Tuesday, April 15, 2014

The Best Lazy Morning Workout

I have a work out I want to share with you and I am calling it my lazy morning workout.

Last night, I didn't sleep very well but still managed to get up and hit the gym when my alarm blared loudly at 5:15 am. My brain was not fully functioning and I was relying on the gym to help wake me up. 

I hopped on the elliptical machine and set it for 20 minutes, just enough time to get a little sweat action. When I start out on a cardio machine, I set it to the "interval" program. I like this program best because I get fast, frequent bursts of high intense cardio with one minute "rest periods" in between at a lower speed and resistance. Easy enough, right?   

Okay, onto my go-to "lazy" work out. 

I love to do the Scientific 7-minute Workout and follow the sequence routine two times through! I have the 7-minute app on my phone so it literally requires no thinking or brain effort. I simply push "start work out" and the nice friendly lady on the phone guides me through the workout telling me when to start, stop and rest.  I love it! 
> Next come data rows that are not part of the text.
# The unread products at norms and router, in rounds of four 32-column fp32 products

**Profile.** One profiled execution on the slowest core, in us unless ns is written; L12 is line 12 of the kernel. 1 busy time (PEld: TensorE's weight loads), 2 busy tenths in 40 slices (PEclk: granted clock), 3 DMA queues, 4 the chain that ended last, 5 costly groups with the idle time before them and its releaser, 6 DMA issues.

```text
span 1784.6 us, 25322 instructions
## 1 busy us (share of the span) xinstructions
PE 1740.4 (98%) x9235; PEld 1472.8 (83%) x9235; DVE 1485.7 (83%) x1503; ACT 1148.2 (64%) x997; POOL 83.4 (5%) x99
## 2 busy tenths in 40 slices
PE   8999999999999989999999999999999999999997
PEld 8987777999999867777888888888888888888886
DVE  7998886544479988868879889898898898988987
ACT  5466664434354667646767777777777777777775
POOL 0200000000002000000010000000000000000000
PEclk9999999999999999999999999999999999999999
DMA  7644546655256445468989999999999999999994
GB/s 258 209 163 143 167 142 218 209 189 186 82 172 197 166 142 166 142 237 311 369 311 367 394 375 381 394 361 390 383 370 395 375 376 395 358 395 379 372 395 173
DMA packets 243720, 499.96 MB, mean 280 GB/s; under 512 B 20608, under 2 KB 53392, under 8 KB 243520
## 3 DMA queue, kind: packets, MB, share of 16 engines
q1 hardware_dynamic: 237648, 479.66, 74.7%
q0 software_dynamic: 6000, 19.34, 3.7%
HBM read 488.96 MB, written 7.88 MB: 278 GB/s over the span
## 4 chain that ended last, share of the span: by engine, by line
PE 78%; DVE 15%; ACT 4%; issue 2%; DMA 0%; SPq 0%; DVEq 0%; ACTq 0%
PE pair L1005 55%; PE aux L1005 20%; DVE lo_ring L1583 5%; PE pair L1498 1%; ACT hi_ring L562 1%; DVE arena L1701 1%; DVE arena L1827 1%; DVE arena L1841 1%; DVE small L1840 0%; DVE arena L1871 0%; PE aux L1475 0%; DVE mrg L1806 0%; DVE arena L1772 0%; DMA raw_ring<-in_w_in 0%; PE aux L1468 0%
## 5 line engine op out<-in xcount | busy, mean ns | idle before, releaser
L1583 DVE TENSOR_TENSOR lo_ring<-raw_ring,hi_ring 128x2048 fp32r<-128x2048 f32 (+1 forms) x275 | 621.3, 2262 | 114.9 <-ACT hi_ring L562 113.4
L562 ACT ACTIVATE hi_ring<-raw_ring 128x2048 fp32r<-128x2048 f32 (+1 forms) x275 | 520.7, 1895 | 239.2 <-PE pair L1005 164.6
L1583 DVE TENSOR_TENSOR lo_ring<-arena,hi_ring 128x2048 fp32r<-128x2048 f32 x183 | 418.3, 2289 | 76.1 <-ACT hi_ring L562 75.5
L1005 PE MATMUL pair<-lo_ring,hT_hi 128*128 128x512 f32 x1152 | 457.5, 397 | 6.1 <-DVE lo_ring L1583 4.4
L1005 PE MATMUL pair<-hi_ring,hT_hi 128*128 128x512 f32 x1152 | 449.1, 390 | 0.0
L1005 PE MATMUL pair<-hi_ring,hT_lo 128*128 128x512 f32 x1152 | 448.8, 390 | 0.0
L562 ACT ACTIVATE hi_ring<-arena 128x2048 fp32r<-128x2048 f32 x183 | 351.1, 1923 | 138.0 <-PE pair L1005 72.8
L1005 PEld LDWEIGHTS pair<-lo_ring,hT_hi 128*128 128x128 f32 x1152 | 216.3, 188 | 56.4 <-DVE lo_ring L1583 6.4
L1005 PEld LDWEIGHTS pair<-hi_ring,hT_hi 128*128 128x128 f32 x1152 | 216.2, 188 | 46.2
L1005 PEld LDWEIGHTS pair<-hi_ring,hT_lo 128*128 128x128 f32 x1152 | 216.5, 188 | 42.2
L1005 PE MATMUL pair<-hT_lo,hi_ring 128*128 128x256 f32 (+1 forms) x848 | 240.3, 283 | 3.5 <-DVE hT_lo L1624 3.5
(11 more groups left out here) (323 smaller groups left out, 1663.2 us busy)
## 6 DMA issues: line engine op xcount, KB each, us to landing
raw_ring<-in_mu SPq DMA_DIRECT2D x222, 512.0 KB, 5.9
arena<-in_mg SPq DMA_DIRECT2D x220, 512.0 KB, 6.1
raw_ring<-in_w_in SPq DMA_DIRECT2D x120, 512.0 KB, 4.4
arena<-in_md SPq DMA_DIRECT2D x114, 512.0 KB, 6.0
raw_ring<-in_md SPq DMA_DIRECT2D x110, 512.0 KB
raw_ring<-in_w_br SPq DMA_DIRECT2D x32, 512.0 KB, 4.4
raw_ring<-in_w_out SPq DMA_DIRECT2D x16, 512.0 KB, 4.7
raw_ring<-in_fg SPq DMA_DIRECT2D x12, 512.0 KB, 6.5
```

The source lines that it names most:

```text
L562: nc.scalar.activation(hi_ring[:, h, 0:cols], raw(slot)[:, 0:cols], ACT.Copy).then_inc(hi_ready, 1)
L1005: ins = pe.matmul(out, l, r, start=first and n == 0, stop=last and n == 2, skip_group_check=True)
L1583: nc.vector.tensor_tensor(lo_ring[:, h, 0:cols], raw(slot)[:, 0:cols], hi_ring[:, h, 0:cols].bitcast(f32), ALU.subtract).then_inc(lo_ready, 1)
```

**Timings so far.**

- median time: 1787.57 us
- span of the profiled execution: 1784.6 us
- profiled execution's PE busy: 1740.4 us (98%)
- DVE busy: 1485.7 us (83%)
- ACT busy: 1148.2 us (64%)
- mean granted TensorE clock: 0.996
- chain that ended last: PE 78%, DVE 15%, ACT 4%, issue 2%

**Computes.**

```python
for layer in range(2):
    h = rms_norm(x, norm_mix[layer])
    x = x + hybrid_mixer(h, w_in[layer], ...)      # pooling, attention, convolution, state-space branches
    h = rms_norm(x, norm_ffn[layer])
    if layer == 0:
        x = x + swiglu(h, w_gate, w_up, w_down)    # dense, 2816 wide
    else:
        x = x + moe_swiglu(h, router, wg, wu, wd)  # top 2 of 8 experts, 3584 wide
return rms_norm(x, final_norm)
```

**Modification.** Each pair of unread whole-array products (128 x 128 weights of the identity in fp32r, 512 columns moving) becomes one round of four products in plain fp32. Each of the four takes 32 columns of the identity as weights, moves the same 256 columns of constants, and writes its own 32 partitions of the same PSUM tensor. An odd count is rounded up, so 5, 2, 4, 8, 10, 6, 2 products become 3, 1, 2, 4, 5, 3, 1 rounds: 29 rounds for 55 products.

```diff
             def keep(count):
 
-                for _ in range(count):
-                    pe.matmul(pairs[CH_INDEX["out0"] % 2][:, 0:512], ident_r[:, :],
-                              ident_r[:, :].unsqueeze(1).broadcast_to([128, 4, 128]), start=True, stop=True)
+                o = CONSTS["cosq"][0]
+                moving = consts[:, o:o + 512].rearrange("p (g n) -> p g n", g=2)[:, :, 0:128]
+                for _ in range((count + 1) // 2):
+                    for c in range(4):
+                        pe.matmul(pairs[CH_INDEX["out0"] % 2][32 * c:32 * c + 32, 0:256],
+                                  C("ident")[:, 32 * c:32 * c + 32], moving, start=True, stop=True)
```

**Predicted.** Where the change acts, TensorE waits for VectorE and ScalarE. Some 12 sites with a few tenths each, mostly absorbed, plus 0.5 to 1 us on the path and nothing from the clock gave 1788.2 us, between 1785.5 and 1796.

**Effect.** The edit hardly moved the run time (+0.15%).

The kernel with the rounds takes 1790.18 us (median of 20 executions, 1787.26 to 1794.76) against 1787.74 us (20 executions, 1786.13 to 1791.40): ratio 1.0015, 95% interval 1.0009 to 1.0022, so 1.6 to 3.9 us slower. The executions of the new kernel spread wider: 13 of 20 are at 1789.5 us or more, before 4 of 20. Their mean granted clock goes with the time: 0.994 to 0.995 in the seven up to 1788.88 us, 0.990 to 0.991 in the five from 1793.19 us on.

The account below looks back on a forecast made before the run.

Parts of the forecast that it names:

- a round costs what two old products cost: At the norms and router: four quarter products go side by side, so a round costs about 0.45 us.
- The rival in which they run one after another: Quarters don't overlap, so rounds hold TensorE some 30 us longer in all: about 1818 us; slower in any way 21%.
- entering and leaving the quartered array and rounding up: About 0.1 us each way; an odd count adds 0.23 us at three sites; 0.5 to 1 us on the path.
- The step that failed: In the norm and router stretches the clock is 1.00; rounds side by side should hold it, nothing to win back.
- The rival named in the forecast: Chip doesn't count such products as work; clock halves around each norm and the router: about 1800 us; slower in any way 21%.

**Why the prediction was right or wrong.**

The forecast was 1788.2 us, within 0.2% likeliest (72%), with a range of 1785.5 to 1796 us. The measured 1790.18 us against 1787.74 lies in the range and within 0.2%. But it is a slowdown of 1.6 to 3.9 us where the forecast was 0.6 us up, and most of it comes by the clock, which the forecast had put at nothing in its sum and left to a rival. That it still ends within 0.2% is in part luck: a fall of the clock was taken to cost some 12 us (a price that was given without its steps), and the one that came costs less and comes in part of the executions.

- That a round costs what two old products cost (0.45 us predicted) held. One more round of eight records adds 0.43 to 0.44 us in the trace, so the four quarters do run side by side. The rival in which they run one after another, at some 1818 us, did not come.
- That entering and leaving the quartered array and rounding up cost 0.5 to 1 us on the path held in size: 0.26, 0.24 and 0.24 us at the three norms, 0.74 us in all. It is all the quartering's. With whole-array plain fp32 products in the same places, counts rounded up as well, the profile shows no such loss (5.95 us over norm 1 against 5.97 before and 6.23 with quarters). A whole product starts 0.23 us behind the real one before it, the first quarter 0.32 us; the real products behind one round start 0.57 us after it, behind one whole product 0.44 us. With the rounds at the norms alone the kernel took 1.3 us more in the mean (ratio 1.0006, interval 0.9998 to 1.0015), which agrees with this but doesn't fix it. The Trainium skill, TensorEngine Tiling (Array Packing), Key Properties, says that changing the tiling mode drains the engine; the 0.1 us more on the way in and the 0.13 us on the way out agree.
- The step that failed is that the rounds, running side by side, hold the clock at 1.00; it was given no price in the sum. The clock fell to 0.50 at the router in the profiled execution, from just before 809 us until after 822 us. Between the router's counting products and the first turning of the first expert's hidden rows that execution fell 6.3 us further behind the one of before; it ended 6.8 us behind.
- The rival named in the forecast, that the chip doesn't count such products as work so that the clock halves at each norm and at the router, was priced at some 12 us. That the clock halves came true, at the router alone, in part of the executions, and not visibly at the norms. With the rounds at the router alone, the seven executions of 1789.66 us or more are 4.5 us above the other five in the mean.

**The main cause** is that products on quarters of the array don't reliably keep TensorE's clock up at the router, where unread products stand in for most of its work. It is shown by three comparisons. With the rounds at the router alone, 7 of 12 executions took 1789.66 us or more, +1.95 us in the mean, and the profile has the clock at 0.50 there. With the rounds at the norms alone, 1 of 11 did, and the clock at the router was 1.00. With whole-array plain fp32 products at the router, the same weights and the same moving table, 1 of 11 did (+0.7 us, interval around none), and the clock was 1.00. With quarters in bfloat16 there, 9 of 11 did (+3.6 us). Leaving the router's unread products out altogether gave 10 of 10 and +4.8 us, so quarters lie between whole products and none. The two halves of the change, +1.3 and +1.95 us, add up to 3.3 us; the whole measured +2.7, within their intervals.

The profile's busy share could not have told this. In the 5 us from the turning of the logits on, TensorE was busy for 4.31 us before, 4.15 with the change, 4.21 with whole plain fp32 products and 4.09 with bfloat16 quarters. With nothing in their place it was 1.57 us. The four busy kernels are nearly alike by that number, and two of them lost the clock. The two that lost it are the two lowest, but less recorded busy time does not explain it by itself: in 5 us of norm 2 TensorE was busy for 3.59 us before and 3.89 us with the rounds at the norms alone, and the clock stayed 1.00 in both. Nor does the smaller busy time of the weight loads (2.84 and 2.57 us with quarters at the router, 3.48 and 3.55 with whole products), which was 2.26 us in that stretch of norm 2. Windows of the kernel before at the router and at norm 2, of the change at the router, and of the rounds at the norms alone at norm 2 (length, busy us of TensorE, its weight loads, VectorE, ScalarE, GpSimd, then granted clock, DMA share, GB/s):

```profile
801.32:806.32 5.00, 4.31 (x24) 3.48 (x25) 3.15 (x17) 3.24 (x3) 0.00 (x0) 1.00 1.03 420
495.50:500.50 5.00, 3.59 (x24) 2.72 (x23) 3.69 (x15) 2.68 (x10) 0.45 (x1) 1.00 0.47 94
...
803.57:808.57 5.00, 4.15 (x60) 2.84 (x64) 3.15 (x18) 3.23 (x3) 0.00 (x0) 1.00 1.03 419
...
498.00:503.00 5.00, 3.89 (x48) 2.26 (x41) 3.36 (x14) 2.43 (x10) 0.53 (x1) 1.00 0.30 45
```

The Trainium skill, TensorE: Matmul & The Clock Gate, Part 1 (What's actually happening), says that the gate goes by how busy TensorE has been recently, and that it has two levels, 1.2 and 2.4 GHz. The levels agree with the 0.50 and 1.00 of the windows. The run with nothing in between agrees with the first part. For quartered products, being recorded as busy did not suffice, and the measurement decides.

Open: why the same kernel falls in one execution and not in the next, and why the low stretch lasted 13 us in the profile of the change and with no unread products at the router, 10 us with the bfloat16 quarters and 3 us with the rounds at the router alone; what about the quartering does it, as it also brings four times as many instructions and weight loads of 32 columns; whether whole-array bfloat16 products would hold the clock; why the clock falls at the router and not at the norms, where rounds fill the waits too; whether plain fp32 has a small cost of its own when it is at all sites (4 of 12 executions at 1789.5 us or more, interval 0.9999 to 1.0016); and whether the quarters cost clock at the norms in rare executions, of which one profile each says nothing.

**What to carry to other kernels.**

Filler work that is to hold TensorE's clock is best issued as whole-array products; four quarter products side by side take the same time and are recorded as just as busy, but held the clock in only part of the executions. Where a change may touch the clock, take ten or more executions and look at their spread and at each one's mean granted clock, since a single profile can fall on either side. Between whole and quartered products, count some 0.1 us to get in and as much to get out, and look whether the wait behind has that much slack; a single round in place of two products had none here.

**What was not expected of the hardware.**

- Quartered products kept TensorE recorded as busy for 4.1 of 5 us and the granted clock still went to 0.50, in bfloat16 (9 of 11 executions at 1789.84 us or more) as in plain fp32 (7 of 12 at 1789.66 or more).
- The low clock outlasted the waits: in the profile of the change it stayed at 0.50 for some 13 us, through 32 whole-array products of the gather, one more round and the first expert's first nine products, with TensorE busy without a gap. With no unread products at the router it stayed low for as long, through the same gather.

Performing this routine two times through is the just the right amount of "challenge" you'll want early in the morning and you'll still feel like you targeted all of the right "problem" areas.

Here is what the New York Times says about the 7-Minute Workout, "The exercises should be performed in rapid succession, allowing 30 seconds for each, while, throughout, the intensity hovers at about an 8 on a discomfort scale of 1 to 10. Those seven minutes should be, in a word, unpleasant. The upside is, after seven minutes, you’re done."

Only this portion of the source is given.